Cover of Bad Monkeys


Bad Monkeys
Matt Ruff
230 pages
published in 2007

When your local library’s automated lending system refuses to recognise a book you’re attempting to borrow when it’s clearly there in front of you, it’s enough to make you a little bit paranoid, but when that book is Bad Monkeys, an example of American Paranoia at its finest, with a Christopher Moore quote on the cover saying “Buy it, read it, memorise then destroy it. There are eyes everywhere.“, you become more than a bit paranoid. Little did I know then how appropriate that little incident was. Bad Monkeys is one of those books that makes you look twice at every CCTV camera on your daily commute, not to mention much more innocent examples of street furniture for signs of hidden cameras.

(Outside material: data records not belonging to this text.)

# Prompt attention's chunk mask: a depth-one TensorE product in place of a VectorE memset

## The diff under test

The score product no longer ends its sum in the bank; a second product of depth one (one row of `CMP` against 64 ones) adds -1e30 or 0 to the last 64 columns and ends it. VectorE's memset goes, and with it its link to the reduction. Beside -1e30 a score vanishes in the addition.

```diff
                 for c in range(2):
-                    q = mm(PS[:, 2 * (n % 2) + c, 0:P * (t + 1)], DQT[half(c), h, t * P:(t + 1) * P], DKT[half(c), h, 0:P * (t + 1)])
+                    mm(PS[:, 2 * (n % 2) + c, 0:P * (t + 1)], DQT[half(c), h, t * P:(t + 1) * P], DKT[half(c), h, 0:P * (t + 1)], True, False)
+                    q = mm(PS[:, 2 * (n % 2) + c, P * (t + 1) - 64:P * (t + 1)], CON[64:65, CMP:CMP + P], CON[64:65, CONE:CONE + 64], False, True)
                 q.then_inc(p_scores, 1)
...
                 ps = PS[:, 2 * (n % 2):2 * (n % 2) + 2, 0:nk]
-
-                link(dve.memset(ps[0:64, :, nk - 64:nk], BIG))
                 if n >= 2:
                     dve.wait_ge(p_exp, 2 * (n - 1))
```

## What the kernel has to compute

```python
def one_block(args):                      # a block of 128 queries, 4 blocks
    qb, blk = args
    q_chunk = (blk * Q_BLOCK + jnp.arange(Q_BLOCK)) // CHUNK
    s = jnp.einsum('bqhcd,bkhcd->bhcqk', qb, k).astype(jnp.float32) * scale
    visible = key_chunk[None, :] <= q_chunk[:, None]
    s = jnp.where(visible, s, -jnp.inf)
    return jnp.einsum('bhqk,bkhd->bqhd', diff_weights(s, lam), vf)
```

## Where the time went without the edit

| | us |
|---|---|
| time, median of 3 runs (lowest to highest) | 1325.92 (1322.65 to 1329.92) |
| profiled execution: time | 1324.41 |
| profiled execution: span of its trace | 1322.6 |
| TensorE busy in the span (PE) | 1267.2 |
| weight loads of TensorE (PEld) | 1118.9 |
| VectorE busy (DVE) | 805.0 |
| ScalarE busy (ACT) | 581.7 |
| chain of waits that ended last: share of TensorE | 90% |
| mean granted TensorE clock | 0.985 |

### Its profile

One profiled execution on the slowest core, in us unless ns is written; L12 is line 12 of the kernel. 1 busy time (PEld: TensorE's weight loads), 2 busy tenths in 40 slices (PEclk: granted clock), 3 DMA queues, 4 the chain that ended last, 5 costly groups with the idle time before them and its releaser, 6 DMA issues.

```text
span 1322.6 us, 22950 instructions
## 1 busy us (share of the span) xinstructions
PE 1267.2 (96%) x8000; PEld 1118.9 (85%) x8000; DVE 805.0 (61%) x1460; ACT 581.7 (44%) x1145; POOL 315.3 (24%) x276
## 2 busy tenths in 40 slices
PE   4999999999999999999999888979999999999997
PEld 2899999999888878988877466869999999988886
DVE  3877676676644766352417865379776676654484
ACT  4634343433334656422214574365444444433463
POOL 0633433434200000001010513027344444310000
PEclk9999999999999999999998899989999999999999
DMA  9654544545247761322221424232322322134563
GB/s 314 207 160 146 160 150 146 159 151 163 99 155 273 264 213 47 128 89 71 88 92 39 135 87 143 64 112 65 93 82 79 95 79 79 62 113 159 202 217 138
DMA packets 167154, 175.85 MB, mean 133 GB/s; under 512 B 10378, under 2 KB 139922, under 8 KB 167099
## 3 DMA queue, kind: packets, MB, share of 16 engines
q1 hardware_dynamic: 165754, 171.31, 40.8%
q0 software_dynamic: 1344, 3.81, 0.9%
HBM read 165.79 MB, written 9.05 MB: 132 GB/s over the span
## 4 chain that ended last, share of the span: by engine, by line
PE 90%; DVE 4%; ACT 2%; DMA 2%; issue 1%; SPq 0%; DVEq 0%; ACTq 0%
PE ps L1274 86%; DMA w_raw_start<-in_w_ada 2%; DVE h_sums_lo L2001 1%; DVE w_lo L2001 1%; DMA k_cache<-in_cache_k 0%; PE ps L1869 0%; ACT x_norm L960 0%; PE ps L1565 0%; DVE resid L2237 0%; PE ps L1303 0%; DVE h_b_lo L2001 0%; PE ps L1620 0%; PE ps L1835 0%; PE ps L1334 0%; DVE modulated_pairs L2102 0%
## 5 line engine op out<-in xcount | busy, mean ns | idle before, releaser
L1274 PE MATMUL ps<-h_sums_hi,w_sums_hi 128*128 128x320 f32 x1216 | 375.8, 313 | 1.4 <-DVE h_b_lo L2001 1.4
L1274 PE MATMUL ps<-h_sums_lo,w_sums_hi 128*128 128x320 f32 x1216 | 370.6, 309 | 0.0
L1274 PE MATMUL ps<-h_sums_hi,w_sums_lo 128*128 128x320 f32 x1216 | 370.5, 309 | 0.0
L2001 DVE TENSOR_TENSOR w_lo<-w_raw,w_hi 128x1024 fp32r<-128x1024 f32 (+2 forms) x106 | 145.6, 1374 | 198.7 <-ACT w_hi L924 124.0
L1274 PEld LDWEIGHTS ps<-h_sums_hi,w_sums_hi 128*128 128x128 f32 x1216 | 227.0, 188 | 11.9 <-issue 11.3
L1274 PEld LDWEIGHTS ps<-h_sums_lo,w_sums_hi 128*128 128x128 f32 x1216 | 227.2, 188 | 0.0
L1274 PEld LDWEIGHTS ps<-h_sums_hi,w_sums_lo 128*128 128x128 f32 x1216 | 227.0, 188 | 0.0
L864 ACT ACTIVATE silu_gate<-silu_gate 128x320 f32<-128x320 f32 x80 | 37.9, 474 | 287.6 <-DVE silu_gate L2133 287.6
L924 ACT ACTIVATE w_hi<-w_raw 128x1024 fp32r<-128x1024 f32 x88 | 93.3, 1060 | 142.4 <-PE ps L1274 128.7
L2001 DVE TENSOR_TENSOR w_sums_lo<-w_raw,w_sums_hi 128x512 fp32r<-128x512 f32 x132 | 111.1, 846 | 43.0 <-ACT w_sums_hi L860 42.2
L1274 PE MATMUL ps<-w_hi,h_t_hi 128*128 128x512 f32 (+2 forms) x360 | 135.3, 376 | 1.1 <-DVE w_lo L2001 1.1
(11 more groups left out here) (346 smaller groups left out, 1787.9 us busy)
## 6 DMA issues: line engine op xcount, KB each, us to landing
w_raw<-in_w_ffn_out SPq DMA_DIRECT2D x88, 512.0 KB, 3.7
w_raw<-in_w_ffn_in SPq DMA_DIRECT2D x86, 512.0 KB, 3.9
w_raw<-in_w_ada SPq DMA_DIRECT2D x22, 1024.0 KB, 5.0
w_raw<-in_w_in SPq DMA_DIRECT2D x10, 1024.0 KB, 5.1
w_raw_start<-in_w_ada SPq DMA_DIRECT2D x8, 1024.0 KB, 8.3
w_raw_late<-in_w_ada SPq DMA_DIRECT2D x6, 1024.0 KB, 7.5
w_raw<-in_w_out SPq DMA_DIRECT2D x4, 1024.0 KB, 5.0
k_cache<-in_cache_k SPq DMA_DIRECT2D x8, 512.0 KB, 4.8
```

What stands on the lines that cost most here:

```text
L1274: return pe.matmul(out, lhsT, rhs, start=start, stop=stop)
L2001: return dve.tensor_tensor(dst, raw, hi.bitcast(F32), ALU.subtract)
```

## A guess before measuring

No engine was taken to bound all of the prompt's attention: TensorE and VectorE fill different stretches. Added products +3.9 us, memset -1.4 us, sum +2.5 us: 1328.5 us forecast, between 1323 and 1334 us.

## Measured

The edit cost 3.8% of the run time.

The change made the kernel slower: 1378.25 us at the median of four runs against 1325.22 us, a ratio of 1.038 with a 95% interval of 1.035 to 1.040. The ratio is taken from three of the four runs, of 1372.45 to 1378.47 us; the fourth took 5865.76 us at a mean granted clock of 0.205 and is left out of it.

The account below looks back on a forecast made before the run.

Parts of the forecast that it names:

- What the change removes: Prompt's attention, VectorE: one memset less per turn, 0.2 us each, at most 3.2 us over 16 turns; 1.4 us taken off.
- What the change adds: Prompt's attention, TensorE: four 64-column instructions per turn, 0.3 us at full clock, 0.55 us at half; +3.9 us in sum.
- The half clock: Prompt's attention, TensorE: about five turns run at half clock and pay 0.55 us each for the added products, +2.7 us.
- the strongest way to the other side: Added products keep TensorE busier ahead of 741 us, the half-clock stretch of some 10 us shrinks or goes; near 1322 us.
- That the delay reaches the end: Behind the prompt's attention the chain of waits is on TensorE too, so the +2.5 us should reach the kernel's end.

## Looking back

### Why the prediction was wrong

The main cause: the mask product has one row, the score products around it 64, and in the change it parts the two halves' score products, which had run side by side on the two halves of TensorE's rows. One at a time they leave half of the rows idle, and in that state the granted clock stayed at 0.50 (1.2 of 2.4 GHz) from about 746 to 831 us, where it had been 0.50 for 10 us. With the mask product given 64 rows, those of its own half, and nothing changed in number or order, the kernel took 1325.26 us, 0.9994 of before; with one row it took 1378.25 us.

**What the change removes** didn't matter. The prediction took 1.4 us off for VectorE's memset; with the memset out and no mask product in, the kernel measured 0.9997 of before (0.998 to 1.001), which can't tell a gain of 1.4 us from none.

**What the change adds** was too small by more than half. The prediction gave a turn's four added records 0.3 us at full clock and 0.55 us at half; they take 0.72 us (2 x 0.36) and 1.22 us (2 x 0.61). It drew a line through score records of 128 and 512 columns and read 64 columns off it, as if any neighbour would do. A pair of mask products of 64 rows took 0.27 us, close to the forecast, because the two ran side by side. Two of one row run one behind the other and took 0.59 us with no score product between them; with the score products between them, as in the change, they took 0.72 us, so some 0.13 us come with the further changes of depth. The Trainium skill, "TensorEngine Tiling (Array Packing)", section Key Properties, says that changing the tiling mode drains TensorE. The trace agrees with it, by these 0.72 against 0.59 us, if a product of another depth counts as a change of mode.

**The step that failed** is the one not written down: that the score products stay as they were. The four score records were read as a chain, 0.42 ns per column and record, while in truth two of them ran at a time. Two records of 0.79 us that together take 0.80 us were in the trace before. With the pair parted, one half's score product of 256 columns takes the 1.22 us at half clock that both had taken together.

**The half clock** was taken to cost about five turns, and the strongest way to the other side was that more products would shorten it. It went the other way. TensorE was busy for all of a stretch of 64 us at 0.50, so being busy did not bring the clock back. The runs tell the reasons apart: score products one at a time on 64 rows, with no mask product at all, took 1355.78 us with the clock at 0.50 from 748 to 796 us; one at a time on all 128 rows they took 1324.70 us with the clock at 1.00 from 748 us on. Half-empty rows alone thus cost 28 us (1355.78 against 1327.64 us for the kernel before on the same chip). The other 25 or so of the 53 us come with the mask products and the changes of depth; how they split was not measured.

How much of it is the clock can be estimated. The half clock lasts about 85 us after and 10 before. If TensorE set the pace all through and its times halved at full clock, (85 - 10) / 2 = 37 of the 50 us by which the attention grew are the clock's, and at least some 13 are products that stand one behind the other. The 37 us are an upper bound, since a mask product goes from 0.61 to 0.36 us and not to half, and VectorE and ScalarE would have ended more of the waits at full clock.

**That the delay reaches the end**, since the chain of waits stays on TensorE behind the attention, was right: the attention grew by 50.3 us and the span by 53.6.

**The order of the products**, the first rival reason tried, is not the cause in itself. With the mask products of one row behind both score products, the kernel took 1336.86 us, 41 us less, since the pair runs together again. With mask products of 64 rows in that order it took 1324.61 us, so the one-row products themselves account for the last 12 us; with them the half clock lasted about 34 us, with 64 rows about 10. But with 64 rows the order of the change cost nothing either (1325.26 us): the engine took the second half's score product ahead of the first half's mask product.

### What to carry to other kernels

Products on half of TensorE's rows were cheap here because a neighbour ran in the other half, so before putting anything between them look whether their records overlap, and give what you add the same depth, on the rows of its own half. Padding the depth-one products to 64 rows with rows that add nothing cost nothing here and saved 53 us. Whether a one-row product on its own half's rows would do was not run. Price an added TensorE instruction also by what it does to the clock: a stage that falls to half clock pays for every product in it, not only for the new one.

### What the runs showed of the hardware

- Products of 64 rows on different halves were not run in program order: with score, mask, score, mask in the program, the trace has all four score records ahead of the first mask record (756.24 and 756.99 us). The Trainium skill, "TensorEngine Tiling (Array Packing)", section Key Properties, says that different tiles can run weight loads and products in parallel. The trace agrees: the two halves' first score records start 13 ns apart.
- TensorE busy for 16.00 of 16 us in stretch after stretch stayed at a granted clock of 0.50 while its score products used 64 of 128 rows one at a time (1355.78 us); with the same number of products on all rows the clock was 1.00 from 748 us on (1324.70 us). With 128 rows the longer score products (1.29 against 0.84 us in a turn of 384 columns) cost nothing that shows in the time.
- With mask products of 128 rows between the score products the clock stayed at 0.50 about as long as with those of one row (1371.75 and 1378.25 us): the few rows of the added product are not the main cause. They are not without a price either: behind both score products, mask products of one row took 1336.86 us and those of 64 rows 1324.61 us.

You might know Matt Ruff from Sewer, Gas & Electric, his brilliant and hilarious parody-slash-update-slash-mixup of the stoner paranoia classic Illuminantus! trilogy, not to mention that bible of teenage libertarianism, Atlas Shrugged. If that novel showed Ruff’s absurdistic, bombastic side, Bad Monkeys is toned down, sleek and effortlessly cool. It still taps into that vein of essential American paranoia that also drove Sewer, Gas & Electric, but this time it’s more refined, less consciously wacky.